Your task: Which of the lines below hold the word "transposed"? Pull each of them out.

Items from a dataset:

==*==

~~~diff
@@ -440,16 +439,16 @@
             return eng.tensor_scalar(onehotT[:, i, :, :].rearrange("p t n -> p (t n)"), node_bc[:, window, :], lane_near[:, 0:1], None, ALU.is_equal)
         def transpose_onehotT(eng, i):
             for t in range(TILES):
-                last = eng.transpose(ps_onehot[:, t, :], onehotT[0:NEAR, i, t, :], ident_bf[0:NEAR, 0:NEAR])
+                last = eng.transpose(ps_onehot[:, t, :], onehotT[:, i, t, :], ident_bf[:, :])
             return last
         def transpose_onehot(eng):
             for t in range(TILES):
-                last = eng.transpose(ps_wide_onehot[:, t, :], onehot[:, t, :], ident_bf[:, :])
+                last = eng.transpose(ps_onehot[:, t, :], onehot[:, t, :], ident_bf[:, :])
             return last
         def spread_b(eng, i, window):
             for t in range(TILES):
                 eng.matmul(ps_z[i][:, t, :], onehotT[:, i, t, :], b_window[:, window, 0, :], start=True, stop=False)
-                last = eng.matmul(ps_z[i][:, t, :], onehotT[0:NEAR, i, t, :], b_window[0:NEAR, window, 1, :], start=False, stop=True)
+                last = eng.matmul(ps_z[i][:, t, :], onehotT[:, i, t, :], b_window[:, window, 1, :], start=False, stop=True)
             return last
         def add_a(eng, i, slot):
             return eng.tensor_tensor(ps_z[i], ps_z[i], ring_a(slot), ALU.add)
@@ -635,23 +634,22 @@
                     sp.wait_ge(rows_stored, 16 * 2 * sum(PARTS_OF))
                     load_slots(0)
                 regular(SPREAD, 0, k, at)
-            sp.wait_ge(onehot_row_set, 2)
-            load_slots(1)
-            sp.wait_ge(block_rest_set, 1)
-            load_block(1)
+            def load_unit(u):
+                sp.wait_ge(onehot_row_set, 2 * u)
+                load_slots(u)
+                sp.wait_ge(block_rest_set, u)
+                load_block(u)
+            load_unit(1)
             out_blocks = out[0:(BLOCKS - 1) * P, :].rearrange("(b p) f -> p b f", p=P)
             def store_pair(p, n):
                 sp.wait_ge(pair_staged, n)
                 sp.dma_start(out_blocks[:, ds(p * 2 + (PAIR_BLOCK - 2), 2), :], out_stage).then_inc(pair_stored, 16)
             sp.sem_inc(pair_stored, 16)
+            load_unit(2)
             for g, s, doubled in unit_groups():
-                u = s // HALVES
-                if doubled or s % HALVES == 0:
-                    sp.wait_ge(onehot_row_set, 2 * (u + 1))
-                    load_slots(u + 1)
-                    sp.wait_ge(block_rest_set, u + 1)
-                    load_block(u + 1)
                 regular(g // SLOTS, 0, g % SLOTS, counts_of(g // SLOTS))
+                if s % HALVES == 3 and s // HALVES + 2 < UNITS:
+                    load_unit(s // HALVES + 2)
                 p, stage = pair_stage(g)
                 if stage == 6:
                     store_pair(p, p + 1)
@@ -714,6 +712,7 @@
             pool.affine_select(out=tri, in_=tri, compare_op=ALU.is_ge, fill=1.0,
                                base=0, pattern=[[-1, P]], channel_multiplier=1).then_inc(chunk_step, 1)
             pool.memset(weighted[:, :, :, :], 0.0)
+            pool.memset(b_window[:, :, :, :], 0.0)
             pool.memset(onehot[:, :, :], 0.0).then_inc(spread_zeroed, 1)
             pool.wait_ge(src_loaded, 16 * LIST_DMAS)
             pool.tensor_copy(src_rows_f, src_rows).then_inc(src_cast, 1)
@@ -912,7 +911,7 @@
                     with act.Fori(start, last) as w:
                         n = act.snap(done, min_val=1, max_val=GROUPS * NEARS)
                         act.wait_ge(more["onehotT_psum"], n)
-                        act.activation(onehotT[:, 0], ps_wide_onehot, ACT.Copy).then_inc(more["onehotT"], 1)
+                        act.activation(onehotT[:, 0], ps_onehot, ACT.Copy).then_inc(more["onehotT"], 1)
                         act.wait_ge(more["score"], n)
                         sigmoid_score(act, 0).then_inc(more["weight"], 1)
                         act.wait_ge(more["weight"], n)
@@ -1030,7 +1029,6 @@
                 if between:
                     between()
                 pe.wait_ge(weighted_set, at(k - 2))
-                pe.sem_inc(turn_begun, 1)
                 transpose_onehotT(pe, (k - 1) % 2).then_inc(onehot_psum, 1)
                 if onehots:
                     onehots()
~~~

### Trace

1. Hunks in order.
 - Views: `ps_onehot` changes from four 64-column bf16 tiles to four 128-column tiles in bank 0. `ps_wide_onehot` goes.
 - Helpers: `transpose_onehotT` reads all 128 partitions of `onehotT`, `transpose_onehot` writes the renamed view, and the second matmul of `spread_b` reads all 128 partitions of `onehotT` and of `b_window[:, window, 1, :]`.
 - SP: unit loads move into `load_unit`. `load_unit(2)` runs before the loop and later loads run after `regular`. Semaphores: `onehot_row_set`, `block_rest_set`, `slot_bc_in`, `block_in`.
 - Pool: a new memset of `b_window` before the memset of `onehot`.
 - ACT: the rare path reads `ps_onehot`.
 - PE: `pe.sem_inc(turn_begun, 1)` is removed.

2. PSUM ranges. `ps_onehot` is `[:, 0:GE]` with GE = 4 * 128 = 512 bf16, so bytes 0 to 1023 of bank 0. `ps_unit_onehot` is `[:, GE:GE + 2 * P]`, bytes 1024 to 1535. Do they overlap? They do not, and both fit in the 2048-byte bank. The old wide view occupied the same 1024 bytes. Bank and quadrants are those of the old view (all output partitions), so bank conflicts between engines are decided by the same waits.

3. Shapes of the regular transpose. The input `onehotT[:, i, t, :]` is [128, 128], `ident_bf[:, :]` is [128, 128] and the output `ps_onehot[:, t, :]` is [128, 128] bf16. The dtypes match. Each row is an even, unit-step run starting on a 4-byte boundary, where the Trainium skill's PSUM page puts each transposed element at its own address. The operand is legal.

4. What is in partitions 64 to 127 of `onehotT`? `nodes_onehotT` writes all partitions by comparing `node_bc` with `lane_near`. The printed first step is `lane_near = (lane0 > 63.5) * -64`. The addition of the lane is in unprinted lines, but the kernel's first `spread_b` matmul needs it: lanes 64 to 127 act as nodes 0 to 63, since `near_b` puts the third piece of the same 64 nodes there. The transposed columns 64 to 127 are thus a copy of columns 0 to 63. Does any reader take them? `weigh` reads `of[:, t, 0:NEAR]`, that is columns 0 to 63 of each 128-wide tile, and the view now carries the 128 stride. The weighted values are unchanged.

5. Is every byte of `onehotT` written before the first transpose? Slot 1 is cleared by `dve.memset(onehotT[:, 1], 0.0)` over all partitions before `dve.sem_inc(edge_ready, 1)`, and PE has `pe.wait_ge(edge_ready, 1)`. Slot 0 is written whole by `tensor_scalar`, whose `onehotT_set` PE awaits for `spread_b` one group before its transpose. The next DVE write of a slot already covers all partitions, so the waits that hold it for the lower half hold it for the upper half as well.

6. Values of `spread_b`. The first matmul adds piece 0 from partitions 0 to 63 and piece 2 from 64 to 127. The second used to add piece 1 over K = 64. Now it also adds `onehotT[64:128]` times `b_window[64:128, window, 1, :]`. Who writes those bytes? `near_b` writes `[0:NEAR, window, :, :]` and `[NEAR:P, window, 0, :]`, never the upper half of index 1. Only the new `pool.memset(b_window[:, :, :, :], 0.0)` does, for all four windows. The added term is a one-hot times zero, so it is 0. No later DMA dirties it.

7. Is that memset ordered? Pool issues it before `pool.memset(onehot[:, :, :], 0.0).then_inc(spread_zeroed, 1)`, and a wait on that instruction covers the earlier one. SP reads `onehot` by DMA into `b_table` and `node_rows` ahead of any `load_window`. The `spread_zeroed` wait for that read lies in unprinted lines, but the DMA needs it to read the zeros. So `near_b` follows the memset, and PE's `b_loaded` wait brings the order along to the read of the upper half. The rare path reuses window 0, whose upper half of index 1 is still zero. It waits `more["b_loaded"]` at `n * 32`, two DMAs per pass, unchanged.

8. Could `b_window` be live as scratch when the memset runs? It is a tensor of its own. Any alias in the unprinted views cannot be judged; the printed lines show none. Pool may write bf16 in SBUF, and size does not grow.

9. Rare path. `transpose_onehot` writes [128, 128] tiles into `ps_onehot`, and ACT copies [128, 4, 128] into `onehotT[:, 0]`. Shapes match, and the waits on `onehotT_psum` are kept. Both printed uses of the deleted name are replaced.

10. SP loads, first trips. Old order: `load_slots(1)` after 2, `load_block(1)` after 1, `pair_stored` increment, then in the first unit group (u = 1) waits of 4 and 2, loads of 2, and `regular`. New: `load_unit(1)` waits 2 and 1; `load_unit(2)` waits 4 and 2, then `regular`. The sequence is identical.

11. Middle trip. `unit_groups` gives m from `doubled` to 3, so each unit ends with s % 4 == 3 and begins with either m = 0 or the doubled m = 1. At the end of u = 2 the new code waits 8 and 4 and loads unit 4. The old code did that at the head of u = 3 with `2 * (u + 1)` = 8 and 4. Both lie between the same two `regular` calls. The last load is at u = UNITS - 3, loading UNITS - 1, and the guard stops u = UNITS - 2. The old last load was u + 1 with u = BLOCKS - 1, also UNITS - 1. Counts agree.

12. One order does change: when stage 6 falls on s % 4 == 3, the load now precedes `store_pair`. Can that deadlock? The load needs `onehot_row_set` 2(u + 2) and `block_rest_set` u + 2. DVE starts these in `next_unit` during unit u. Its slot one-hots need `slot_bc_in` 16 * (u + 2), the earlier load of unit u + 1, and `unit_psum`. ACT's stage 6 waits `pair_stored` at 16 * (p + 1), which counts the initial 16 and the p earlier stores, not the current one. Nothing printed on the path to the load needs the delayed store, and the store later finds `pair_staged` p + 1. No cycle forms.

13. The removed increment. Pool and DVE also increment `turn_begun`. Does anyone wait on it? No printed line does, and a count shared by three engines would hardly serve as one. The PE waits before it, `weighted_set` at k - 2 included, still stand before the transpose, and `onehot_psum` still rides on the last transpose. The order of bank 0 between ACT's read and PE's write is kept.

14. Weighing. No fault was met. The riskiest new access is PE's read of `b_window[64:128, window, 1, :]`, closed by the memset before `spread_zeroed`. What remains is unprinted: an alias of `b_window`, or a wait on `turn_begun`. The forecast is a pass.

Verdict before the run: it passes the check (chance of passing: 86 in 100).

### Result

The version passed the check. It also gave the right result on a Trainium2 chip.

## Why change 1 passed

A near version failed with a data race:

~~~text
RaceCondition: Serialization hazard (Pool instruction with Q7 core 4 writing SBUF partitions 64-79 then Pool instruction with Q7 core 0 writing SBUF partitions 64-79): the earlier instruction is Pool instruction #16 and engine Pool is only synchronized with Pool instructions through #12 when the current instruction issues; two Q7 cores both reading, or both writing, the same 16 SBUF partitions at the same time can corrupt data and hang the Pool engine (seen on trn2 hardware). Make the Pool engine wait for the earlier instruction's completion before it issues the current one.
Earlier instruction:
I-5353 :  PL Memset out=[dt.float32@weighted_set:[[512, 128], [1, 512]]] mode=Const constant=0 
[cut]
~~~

==*==

Response for this exercise:
3. Shapes of the regular transpose. The input `onehotT[:, i, t, :]` is [128, 128], `ident_bf[:, :]` is [128, 128] and the output `ps_onehot[:, t, :]` is [128, 128] bf16. The dtypes match. Each row is an even, unit-step run starting on a 4-byte boundary, where the Trainium skill's PSUM page puts each transposed element at its own address. The operand is legal.
4. What is in partitions 64 to 127 of `onehotT`? `nodes_onehotT` writes all partitions by comparing `node_bc` with `lane_near`. The printed first step is `lane_near = (lane0 > 63.5) * -64`. The addition of the lane is in unprinted lines, but the kernel's first `spread_b` matmul needs it: lanes 64 to 127 act as nodes 0 to 63, since `near_b` puts the third piece of the same 64 nodes there. The transposed columns 64 to 127 are thus a copy of columns 0 to 63. Does any reader take them? `weigh` reads `of[:, t, 0:NEAR]`, that is columns 0 to 63 of each 128-wide tile, and the view now carries the 128 stride. The weighted values are unchanged.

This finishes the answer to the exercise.